__DATASET ENTRIES__.
+ + +

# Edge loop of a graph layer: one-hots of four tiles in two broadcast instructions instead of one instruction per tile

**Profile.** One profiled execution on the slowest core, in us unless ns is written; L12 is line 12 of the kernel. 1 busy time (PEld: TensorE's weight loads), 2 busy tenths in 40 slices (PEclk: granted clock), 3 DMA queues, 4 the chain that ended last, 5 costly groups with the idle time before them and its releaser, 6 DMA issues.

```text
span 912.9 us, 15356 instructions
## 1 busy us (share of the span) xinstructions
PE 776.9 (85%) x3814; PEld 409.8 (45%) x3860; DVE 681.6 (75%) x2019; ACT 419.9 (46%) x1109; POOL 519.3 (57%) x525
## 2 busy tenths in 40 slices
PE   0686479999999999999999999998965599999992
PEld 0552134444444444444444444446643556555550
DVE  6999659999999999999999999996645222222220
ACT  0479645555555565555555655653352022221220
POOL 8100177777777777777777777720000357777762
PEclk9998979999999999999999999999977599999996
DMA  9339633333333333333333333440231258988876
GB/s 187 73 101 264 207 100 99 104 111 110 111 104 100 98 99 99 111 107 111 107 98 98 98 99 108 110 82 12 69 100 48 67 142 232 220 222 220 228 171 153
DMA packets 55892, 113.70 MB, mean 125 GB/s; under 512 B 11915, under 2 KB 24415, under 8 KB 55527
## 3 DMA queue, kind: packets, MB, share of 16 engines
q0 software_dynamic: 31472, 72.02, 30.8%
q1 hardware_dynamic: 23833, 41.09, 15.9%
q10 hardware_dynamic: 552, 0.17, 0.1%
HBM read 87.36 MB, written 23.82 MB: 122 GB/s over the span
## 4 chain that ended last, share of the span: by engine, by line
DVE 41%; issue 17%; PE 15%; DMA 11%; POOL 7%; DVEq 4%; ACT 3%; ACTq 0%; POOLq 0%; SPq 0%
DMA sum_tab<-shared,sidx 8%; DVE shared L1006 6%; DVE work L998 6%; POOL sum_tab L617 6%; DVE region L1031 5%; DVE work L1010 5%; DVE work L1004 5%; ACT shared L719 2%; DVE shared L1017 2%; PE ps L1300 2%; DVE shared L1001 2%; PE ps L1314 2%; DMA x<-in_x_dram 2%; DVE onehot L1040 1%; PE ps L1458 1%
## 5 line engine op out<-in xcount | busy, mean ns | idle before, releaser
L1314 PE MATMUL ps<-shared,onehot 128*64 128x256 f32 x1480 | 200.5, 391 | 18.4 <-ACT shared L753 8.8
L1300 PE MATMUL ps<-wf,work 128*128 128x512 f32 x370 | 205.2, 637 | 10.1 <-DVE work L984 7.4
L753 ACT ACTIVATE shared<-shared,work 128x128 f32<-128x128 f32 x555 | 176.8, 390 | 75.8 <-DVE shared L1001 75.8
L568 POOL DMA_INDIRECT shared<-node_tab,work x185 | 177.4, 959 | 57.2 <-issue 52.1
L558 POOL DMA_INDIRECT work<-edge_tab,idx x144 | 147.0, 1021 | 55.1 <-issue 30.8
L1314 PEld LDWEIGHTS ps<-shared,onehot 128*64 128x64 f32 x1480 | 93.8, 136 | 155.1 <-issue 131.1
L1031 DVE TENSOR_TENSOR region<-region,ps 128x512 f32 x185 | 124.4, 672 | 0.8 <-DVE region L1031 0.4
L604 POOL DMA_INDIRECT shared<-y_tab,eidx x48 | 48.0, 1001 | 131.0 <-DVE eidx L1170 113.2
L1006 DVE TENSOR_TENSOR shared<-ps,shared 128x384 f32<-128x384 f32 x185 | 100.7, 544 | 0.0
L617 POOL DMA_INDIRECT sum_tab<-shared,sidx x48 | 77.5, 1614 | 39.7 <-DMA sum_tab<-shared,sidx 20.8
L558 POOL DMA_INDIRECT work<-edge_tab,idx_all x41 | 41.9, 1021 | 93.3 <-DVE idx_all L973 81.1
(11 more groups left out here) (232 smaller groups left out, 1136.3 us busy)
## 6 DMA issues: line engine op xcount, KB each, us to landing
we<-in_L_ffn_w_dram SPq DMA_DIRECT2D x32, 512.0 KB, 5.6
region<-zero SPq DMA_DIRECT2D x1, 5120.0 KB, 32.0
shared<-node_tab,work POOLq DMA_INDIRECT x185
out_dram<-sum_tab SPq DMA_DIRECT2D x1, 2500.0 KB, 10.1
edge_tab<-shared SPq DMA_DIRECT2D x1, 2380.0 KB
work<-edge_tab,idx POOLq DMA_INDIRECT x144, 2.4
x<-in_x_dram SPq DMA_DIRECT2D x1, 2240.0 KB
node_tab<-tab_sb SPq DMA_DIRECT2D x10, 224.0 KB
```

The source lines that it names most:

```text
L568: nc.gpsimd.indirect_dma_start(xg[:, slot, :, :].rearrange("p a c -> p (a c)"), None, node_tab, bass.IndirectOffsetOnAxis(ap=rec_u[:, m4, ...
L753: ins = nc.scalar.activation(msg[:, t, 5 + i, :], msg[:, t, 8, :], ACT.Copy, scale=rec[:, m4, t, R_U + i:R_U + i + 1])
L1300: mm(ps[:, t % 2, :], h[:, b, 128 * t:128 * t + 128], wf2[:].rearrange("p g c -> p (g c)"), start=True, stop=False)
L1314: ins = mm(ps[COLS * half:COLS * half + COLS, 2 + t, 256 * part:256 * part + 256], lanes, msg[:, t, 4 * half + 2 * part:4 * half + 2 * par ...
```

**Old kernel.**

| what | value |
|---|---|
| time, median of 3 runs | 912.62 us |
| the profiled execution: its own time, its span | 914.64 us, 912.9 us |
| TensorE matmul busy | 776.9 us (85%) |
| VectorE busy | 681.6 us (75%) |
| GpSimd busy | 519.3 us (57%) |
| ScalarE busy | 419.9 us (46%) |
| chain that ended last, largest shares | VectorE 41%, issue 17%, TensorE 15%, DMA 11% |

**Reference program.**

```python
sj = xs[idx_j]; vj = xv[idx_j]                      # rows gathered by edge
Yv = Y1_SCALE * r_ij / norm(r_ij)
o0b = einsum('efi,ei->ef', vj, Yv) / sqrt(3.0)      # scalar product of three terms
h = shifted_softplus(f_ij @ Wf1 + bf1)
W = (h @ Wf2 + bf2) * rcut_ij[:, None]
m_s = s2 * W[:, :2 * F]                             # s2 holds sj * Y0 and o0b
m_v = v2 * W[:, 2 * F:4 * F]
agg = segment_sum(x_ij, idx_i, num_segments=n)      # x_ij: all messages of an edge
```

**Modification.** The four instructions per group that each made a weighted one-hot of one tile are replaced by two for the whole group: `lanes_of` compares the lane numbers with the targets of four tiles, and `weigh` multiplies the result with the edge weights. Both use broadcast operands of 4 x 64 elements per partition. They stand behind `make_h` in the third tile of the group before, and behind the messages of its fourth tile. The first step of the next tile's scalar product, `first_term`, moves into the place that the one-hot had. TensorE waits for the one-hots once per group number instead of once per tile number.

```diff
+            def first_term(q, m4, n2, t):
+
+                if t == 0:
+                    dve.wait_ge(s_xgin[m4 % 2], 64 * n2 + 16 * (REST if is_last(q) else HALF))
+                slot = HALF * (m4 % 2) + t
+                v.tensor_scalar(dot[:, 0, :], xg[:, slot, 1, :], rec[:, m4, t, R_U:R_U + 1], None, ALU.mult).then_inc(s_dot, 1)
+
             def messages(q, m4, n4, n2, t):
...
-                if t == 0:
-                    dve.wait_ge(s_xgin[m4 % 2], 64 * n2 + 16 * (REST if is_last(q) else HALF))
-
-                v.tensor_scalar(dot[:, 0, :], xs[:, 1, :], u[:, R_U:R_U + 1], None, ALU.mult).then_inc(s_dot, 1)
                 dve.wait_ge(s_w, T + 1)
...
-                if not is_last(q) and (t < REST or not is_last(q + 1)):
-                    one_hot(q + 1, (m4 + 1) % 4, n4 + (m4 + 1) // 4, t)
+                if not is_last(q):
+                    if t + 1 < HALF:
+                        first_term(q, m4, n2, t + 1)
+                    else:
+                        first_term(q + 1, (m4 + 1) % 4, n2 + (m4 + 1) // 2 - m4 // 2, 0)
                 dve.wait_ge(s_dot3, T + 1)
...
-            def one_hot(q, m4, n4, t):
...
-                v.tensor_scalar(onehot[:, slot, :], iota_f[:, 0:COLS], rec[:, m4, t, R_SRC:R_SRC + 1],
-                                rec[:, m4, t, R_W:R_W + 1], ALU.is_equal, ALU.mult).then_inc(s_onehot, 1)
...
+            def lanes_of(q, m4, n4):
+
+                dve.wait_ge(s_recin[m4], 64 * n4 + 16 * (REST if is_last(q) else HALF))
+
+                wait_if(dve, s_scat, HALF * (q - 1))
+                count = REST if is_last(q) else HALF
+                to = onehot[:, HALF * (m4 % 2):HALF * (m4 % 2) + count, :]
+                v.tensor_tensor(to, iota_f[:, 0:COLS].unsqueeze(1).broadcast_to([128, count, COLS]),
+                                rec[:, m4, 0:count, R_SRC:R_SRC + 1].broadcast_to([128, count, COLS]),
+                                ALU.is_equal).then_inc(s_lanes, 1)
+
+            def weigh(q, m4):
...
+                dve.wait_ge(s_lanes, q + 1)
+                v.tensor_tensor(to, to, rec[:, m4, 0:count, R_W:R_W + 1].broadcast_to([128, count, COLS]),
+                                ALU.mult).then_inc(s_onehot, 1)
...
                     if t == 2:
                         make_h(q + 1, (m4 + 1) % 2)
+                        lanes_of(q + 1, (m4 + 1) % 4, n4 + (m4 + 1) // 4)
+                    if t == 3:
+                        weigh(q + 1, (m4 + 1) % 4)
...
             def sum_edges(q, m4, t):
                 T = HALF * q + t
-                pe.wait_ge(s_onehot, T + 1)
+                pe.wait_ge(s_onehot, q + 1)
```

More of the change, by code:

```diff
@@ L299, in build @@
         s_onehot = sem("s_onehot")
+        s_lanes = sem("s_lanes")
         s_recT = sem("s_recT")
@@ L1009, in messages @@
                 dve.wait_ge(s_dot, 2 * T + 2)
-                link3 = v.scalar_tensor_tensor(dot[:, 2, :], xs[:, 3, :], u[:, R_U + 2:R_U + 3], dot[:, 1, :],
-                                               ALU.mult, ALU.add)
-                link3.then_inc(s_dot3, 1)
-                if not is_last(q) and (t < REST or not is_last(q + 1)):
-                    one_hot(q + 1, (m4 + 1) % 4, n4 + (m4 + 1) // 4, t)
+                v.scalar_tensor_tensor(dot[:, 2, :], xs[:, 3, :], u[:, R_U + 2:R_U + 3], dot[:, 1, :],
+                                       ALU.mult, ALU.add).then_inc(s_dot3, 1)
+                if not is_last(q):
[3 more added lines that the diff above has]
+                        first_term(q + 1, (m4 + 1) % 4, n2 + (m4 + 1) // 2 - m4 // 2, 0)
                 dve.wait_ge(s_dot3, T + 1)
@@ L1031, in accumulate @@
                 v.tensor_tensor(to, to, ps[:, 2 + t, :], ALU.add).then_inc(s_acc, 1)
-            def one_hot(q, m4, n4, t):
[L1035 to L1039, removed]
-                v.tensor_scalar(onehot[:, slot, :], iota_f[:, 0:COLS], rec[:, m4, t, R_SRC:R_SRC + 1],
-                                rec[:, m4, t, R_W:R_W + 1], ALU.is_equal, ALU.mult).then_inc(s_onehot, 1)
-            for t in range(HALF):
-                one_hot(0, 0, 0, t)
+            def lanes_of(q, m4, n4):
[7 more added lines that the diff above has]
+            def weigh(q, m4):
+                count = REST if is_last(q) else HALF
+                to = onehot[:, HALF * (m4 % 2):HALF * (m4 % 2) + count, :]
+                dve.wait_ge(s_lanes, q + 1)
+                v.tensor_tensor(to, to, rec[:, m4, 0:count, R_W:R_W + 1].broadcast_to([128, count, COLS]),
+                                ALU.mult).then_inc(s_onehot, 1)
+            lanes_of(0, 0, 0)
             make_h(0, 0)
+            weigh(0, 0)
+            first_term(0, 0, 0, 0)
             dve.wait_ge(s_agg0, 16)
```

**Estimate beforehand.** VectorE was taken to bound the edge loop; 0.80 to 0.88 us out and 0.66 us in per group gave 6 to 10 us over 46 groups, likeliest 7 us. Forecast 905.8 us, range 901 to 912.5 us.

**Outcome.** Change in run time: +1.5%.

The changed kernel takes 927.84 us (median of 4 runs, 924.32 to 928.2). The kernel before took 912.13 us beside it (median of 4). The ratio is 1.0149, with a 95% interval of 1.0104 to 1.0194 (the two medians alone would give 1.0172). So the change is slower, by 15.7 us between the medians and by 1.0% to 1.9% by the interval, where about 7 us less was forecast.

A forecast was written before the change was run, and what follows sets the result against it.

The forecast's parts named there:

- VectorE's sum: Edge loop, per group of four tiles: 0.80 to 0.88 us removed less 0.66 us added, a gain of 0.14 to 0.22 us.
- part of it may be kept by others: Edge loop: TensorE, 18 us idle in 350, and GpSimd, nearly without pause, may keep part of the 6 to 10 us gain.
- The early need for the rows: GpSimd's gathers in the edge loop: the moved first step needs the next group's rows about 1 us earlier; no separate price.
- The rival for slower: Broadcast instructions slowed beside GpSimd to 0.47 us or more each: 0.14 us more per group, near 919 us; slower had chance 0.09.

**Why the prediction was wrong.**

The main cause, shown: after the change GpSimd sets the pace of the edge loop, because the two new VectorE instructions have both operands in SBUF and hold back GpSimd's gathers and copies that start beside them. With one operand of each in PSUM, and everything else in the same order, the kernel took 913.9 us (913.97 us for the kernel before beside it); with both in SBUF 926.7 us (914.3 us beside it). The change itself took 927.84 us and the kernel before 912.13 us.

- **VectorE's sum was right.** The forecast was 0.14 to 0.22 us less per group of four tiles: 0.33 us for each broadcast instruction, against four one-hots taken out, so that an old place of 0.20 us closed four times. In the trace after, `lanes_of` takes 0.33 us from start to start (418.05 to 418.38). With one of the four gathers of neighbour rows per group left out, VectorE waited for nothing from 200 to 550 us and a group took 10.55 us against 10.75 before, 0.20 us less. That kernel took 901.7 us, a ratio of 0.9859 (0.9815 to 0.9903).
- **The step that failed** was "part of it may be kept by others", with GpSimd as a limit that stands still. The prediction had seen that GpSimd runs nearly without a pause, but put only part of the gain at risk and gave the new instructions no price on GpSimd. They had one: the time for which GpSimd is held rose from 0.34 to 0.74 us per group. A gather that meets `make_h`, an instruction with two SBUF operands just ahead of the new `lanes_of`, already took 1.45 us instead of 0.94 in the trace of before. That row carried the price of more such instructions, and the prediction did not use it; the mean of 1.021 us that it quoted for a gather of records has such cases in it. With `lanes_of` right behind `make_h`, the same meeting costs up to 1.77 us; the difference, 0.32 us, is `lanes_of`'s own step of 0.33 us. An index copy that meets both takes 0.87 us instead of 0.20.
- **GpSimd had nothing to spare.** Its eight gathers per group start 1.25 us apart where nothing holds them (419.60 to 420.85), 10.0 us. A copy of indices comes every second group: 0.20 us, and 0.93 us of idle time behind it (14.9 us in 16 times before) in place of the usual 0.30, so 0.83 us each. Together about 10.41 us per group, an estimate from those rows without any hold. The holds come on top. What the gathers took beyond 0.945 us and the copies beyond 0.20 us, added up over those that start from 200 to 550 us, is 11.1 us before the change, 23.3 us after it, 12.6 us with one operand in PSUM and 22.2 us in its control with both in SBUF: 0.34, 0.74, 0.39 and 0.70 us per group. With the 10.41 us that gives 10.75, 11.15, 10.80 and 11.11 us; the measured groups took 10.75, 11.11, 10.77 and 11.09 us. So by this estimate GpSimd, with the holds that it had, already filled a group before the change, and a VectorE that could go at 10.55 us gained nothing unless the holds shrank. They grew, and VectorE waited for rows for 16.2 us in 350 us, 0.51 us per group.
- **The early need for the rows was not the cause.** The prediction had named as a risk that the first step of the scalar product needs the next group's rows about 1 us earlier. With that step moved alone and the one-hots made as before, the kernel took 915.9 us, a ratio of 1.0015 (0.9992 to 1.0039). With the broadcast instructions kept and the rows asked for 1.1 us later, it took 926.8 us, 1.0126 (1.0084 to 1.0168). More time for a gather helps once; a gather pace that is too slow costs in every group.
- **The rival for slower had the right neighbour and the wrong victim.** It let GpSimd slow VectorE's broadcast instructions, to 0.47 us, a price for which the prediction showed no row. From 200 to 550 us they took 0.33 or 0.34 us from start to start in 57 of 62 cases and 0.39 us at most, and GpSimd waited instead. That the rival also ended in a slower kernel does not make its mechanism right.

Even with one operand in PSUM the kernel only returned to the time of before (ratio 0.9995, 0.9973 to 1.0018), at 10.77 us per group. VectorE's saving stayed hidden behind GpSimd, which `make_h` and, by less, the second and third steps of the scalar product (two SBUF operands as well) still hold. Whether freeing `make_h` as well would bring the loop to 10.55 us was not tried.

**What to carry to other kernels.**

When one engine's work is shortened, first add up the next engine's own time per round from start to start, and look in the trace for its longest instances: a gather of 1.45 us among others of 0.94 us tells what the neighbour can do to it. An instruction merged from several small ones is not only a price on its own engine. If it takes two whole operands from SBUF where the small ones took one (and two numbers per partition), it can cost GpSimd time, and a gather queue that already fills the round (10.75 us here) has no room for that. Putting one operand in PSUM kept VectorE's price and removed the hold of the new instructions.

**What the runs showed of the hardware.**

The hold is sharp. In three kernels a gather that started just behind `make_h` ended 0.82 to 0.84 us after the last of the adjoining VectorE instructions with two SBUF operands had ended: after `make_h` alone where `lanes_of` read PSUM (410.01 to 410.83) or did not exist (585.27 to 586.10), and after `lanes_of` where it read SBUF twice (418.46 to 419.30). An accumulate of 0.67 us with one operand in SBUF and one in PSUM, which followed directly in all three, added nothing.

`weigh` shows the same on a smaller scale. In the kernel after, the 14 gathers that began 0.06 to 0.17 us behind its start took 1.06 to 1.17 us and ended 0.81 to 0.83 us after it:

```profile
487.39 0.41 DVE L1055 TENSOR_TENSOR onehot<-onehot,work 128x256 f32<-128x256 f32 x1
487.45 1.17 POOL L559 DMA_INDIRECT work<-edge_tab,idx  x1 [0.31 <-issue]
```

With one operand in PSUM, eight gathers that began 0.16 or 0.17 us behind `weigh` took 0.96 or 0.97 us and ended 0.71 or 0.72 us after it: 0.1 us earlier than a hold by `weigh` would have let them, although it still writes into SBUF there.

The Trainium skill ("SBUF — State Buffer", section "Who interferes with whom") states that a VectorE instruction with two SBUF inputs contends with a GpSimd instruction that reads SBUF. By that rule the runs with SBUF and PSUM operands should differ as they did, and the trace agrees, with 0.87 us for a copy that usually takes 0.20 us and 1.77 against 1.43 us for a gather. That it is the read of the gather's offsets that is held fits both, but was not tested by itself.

+ + +

__WHAT IS BEING ASKED__. A single number is expected: the count of lines in the preceding entries that contain "which".

__ANSWER BOX__. 4